***** Data *****

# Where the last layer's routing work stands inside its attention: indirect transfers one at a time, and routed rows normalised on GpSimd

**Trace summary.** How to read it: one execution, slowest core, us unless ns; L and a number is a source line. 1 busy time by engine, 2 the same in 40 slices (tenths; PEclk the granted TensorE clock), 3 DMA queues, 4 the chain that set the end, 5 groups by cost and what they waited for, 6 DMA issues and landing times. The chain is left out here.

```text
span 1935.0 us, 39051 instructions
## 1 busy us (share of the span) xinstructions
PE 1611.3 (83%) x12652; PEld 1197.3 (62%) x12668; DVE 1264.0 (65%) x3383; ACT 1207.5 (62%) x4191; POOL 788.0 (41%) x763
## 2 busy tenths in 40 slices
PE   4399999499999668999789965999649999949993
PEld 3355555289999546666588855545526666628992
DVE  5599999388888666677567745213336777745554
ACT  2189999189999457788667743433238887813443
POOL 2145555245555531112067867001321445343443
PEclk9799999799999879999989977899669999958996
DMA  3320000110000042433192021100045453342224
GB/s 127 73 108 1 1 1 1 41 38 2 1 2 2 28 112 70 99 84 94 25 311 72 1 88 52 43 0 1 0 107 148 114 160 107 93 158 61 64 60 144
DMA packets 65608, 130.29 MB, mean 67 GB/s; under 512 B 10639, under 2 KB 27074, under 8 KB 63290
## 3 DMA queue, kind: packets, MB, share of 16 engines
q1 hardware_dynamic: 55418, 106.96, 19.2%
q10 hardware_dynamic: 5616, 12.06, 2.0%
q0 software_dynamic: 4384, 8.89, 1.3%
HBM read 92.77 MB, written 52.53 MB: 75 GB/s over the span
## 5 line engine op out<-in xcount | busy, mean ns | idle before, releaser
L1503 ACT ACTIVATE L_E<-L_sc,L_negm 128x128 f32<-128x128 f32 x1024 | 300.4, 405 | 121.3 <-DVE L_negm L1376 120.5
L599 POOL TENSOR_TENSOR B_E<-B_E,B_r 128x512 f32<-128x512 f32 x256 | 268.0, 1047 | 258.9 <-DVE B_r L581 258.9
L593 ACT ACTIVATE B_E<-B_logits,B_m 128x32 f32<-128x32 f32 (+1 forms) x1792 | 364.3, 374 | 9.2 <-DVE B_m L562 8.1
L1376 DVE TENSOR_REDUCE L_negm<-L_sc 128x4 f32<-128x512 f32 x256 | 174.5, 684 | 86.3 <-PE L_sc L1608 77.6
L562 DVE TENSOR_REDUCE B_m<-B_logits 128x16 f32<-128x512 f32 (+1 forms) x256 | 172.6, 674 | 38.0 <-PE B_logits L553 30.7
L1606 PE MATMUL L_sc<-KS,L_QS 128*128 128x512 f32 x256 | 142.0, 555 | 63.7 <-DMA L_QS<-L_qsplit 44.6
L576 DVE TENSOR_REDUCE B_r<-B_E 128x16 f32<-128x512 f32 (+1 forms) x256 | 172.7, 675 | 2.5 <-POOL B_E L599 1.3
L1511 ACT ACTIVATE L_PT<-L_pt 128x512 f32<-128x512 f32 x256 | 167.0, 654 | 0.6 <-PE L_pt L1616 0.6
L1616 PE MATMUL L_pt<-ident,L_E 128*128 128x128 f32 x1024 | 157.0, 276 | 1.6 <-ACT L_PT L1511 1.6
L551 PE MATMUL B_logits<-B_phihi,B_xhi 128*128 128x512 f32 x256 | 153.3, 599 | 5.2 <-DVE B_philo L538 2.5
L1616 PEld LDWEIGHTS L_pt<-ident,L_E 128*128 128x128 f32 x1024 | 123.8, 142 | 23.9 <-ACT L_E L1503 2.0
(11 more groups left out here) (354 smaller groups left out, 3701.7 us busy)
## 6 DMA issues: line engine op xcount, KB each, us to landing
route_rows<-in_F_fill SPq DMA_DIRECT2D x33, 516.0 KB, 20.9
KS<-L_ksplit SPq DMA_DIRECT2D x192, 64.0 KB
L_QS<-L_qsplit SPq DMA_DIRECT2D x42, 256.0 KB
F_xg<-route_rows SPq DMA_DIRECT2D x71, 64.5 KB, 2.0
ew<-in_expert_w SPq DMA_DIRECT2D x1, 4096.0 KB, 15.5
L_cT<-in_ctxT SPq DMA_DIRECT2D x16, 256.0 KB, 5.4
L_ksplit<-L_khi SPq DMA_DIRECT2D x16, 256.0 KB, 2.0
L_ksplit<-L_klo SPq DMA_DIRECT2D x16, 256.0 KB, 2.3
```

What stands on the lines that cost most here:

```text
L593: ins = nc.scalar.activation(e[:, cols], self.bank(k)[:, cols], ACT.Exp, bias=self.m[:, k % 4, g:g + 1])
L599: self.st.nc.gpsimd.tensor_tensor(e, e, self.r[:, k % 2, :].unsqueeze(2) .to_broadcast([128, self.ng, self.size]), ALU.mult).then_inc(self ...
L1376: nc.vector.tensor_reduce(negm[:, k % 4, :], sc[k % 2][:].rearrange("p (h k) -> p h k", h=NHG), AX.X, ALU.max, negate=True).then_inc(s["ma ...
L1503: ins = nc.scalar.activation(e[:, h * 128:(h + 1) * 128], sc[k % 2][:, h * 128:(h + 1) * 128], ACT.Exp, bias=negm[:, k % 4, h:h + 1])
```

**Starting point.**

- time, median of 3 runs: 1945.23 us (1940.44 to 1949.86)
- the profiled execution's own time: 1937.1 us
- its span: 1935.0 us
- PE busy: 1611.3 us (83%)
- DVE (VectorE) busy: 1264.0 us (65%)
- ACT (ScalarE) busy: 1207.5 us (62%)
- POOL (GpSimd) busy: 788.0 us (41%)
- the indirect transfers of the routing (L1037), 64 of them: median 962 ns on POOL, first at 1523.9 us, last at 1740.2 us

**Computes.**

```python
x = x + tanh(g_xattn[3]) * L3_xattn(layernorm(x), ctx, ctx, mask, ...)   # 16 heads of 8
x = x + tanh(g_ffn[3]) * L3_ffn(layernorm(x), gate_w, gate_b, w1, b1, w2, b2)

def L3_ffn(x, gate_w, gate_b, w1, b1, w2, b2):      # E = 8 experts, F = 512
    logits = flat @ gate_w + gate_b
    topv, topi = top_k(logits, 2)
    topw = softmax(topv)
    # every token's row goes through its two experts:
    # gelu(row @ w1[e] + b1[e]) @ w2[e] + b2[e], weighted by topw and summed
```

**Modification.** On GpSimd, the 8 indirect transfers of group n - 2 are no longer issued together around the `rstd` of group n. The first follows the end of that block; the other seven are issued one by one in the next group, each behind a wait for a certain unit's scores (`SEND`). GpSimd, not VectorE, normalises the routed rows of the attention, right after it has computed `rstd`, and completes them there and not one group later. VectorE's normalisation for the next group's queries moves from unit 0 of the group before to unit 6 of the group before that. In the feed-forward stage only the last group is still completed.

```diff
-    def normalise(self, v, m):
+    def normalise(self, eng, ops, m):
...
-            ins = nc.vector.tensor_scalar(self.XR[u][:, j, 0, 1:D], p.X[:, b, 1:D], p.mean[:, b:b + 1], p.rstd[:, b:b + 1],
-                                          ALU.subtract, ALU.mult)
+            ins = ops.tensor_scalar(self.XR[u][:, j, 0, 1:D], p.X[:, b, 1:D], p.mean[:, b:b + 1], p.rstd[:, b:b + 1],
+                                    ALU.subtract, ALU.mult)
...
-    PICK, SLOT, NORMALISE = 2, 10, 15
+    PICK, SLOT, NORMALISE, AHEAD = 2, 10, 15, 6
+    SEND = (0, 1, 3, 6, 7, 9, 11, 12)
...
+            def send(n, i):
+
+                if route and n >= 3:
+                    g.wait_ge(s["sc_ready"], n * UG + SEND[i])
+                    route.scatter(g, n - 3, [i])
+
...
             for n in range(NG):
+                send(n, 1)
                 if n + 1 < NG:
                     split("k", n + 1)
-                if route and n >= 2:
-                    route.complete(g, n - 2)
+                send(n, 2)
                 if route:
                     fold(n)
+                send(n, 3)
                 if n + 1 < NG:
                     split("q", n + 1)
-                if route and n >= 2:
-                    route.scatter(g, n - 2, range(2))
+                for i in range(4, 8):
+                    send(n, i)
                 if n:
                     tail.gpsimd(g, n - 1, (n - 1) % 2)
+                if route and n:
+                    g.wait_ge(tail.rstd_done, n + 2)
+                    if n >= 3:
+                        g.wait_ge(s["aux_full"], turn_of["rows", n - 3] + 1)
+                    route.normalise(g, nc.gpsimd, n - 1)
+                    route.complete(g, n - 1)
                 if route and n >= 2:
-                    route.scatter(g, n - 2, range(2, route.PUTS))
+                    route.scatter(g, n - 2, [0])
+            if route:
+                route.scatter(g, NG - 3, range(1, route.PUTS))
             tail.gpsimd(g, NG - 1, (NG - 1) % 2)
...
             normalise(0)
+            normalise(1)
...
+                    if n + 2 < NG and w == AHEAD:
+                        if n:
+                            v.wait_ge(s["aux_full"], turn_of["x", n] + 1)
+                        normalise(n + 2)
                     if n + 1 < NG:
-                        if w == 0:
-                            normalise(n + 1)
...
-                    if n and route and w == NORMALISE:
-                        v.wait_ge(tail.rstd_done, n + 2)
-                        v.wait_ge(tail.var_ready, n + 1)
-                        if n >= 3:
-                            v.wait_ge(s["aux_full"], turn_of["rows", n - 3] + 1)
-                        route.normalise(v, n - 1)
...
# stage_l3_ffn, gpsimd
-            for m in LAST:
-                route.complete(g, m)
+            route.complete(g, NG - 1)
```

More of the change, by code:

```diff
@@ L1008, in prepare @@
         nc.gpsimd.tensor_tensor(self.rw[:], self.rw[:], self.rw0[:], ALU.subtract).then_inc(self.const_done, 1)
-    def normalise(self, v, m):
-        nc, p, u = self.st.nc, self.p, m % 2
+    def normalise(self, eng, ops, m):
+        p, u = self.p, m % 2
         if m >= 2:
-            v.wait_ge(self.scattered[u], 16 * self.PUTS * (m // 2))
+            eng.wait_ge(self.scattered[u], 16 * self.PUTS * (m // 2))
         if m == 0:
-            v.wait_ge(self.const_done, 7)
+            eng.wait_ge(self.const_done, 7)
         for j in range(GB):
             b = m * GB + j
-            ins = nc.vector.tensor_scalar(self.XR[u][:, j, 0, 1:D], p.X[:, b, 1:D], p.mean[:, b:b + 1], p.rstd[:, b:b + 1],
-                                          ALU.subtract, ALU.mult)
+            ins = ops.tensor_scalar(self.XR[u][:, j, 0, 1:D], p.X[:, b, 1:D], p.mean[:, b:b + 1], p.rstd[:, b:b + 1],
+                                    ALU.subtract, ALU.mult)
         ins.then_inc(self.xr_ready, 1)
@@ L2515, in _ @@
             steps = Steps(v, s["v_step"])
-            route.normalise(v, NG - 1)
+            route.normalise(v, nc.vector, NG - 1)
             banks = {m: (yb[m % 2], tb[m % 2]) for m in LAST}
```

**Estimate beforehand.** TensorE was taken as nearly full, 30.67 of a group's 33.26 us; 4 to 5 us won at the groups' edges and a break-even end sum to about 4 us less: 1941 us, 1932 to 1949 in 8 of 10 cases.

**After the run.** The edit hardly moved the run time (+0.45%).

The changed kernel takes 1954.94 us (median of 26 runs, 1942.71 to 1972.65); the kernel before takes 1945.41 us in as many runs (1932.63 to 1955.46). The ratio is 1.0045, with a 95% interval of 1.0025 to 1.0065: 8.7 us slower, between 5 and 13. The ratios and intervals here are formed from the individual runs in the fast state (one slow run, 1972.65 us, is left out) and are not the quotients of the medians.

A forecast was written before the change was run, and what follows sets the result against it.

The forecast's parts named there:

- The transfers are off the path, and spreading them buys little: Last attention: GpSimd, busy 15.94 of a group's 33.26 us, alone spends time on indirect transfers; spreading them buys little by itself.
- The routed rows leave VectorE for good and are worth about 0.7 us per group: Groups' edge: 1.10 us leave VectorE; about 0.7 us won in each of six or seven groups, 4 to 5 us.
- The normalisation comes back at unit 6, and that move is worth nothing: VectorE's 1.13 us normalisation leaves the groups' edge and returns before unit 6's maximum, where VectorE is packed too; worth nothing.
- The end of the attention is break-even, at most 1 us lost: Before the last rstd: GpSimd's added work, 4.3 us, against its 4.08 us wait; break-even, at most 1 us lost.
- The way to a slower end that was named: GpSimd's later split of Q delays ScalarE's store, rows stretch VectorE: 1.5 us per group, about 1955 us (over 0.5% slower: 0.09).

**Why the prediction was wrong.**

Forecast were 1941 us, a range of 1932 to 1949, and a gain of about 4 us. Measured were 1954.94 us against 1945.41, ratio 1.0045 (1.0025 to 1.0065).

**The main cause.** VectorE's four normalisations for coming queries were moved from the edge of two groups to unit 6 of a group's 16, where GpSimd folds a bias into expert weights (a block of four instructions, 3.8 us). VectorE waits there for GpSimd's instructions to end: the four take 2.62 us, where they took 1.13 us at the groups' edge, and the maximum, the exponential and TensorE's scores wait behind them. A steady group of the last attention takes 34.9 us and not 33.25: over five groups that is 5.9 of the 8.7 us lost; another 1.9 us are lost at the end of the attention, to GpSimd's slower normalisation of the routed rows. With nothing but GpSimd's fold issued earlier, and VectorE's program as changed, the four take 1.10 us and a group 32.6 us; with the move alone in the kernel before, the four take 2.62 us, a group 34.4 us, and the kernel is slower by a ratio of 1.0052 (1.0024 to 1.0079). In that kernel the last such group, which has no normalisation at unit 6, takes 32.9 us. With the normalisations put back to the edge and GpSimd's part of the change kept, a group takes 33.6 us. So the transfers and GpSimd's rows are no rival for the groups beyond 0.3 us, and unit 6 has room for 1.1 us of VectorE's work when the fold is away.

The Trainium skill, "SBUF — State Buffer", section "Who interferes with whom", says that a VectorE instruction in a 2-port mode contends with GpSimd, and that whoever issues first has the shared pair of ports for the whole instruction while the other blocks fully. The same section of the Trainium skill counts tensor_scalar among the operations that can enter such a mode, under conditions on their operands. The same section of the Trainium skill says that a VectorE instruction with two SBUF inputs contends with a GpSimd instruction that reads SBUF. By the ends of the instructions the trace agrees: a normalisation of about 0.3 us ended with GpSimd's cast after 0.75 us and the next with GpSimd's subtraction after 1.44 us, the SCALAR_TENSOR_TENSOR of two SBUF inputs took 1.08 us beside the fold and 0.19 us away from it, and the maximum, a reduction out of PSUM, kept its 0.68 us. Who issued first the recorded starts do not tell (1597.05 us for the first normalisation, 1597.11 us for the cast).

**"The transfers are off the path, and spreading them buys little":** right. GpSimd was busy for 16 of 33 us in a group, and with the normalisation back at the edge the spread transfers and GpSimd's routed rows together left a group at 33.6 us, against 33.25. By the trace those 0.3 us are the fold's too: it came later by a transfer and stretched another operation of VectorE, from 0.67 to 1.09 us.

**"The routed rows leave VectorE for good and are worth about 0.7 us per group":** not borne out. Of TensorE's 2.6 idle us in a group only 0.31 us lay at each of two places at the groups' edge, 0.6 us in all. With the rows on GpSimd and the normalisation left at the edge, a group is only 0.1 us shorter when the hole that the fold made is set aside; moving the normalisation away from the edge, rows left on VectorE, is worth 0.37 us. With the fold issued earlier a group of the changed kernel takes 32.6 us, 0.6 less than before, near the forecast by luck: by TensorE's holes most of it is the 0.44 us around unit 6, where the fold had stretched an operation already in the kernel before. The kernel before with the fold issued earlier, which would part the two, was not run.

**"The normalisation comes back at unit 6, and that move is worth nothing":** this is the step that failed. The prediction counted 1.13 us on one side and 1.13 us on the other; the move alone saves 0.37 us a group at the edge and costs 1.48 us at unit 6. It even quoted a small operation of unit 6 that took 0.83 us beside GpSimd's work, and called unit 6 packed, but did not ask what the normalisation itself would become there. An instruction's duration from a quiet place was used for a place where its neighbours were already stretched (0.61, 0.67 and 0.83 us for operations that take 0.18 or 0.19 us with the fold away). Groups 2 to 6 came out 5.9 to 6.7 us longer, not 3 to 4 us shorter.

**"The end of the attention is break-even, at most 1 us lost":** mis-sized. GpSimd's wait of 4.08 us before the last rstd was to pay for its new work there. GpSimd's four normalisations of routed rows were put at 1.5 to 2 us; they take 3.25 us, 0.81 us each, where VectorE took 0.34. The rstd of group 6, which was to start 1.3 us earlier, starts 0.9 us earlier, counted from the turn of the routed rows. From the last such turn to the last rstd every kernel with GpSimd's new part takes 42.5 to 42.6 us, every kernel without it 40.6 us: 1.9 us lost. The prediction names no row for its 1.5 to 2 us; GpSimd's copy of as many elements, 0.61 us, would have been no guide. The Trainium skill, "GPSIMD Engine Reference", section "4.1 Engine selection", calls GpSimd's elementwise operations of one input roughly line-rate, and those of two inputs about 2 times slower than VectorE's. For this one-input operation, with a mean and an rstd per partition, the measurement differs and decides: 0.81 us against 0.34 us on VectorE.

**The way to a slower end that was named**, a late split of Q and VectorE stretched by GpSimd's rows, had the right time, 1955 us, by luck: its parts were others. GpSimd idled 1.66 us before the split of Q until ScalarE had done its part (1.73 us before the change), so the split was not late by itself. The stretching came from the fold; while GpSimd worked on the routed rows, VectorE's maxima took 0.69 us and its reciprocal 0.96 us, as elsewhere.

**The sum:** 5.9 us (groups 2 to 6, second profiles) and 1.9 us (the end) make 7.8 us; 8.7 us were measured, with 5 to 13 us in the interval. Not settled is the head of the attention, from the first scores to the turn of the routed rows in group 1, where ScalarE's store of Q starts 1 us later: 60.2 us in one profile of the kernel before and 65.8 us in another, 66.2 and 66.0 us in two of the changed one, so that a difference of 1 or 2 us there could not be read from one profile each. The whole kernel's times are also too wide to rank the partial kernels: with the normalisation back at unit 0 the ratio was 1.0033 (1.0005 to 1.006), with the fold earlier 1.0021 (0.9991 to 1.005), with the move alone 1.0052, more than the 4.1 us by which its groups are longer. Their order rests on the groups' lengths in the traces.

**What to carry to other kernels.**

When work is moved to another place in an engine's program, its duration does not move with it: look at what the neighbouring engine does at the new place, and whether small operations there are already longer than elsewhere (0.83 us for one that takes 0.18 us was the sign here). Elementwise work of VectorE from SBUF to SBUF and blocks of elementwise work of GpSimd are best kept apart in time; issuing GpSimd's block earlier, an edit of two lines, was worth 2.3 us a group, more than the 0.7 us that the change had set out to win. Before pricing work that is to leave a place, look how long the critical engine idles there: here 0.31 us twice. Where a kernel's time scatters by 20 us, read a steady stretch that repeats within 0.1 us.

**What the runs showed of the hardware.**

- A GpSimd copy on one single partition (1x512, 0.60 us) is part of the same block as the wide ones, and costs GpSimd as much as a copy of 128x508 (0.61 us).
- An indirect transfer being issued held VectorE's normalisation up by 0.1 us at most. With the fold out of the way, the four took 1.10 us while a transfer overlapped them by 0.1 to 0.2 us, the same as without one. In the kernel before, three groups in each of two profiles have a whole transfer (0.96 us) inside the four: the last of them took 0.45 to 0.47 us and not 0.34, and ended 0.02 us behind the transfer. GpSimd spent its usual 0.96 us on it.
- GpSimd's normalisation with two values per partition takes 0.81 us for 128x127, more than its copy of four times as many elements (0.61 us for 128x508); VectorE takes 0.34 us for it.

*****

If a line of the material contains the string "ident", count it; give only the total.

2